Exercise goal
Search the data below for the string "maximum". Extract every line that contains it.

Data for this task
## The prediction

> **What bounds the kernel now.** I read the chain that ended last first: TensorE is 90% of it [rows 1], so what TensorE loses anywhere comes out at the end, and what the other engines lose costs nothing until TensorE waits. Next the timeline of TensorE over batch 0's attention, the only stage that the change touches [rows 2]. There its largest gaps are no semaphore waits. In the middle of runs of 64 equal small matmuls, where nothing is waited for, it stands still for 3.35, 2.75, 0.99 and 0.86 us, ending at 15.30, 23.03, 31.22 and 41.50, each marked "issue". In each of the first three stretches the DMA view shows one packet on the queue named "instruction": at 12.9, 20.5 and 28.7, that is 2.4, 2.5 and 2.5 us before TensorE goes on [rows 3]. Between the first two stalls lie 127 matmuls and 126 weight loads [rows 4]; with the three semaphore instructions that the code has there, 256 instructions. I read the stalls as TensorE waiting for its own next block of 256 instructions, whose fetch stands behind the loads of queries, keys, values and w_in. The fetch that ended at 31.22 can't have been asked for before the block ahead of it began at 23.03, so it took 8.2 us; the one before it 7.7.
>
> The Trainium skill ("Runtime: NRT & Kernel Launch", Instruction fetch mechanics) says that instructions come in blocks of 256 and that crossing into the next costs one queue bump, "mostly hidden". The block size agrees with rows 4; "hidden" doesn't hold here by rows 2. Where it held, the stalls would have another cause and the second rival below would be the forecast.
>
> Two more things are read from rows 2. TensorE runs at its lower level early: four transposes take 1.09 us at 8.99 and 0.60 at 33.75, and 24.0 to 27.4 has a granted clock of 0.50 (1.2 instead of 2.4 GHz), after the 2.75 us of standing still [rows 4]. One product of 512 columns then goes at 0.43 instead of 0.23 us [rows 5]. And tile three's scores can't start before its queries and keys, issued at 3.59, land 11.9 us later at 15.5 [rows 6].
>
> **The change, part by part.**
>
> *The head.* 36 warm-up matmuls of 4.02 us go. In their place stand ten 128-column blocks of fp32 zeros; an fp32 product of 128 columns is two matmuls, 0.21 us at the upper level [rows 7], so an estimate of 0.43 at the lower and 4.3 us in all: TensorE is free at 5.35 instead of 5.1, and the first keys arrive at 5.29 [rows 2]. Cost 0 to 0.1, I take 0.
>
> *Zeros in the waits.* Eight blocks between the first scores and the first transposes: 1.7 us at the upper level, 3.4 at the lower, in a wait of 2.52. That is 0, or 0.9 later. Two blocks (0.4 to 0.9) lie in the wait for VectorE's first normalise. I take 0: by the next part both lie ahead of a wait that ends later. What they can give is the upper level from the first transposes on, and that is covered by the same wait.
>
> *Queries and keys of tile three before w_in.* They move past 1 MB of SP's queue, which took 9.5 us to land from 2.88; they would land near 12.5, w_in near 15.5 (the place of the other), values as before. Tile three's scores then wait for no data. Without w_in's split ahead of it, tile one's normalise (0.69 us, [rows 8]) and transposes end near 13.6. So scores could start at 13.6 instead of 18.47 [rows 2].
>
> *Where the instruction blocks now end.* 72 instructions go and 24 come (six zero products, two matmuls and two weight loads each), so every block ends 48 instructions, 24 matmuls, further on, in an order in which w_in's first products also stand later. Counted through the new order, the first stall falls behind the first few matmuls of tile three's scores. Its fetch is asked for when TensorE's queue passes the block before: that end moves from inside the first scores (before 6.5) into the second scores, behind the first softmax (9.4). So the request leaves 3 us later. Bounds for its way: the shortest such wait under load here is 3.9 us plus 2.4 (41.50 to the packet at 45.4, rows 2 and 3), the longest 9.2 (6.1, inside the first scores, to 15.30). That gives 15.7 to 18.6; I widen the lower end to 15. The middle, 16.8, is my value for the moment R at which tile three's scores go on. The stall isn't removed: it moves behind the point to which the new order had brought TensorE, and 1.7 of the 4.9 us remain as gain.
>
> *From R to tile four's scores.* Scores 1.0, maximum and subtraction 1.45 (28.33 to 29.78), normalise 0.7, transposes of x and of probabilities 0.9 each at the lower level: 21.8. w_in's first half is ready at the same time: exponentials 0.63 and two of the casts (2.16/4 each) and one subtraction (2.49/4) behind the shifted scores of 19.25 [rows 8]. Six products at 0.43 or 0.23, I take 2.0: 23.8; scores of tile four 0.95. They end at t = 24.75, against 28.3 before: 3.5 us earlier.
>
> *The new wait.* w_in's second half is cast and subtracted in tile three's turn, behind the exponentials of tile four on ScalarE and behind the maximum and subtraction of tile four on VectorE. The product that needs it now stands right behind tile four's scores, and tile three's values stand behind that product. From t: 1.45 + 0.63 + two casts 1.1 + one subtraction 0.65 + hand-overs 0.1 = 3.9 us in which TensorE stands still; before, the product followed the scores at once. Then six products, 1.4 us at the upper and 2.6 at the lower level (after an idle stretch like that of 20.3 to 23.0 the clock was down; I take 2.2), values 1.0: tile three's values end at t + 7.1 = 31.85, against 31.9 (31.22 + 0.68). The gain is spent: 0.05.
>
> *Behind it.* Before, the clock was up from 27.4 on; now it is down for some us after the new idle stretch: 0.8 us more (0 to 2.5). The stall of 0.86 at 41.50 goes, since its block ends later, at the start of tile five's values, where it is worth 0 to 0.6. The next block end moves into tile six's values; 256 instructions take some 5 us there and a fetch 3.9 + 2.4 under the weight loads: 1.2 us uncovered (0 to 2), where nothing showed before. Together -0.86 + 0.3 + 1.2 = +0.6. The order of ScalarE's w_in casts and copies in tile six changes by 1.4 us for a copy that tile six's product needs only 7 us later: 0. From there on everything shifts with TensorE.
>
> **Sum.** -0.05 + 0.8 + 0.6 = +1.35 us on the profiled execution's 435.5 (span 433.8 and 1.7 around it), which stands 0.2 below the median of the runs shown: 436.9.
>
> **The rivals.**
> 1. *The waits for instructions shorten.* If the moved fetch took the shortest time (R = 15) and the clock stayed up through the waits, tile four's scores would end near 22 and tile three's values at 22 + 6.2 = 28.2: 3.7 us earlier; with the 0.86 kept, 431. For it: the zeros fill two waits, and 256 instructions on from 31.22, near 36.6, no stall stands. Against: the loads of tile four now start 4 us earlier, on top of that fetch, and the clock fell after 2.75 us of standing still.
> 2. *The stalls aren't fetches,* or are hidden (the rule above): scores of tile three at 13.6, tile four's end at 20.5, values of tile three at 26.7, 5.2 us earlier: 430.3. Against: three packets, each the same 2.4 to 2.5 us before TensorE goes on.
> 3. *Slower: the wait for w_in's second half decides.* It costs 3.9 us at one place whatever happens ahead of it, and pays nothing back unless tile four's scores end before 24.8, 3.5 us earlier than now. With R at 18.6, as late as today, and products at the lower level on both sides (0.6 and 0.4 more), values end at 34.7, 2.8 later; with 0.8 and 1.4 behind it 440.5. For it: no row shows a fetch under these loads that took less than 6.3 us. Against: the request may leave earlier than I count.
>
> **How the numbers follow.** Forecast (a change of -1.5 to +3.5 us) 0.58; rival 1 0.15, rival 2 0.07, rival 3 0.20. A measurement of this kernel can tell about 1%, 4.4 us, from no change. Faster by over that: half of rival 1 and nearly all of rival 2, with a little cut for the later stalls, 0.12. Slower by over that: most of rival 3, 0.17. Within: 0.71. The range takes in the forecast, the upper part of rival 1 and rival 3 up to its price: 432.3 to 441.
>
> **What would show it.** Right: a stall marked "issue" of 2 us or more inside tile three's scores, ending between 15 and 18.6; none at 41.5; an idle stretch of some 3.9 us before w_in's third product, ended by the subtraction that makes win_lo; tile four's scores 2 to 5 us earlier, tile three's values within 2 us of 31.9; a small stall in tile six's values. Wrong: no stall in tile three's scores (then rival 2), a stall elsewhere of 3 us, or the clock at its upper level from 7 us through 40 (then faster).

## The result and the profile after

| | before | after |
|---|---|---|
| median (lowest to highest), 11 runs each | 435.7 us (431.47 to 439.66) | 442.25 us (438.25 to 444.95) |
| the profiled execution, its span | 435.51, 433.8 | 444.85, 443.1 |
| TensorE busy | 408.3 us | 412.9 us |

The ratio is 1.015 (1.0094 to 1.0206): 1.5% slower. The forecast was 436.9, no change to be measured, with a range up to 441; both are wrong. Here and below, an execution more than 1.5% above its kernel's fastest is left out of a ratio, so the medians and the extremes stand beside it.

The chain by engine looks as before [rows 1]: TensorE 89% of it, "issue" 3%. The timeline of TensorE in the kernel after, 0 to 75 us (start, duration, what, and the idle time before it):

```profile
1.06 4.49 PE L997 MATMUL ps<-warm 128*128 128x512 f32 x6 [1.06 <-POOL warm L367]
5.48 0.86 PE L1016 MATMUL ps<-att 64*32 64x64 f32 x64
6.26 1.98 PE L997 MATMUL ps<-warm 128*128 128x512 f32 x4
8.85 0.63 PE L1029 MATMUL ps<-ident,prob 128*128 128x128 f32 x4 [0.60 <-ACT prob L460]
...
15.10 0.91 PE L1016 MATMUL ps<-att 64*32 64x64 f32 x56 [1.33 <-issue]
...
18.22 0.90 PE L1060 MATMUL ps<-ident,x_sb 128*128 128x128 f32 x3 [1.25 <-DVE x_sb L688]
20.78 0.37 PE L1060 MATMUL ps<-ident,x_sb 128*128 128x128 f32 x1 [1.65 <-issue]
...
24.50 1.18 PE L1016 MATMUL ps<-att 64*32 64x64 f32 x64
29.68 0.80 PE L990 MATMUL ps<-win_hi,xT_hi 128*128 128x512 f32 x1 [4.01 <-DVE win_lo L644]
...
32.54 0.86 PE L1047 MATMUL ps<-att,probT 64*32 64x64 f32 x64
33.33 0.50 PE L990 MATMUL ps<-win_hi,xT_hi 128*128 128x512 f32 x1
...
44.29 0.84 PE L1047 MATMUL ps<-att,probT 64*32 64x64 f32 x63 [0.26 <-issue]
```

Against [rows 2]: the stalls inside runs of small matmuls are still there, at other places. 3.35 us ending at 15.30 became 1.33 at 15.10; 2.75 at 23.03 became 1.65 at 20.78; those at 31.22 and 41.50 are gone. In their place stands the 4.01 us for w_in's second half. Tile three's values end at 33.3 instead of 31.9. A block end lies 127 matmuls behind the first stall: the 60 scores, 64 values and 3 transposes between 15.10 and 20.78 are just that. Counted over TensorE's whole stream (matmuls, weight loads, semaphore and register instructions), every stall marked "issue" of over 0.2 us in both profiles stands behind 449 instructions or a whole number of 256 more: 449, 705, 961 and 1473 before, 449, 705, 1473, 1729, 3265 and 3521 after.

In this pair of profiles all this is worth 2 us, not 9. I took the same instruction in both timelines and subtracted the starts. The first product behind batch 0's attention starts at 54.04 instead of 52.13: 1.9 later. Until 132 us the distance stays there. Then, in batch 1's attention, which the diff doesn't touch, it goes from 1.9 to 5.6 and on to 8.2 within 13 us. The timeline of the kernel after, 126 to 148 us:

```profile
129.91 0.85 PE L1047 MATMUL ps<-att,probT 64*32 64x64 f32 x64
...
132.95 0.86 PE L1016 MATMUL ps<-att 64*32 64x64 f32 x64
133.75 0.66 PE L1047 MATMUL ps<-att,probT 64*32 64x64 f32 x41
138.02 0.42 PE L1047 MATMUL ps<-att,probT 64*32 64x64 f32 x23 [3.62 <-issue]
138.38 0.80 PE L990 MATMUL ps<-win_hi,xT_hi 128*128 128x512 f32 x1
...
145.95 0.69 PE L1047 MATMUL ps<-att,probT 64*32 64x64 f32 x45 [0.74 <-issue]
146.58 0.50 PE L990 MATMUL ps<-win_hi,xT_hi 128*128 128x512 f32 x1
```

Output for this task
> *From R to tile four's scores.* Scores 1.0, maximum and subtraction 1.45 (28.33 to 29.78), normalise 0.7, transposes of x and of probabilities 0.9 each at the lower level: 21.8. w_in's first half is ready at the same time: exponentials 0.63 and two of the casts (2.16/4 each) and one subtraction (2.49/4) behind the shifted scores of 19.25 [rows 8]. Six products at 0.43 or 0.23, I take 2.0: 23.8; scores of tile four 0.95. They end at t = 24.75, against 28.3 before: 3.5 us earlier.
> *The new wait.* w_in's second half is cast and subtracted in tile three's turn, behind the exponentials of tile four on ScalarE and behind the maximum and subtraction of tile four on VectorE. The product that needs it now stands right behind tile four's scores, and tile three's values stand behind that product. From t: 1.45 + 0.63 + two casts 1.1 + one subtraction 0.65 + hand-overs 0.1 = 3.9 us in which TensorE stands still; before, the product followed the scores at once. Then six products, 1.4 us at the upper and 2.6 at the lower level (after an idle stretch like that of 20.3 to 23.0 the clock was down; I take 2.2), values 1.0: tile three's values end at t + 7.1 = 31.85, against 31.9 (31.22 + 0.68). The gain is spent: 0.05.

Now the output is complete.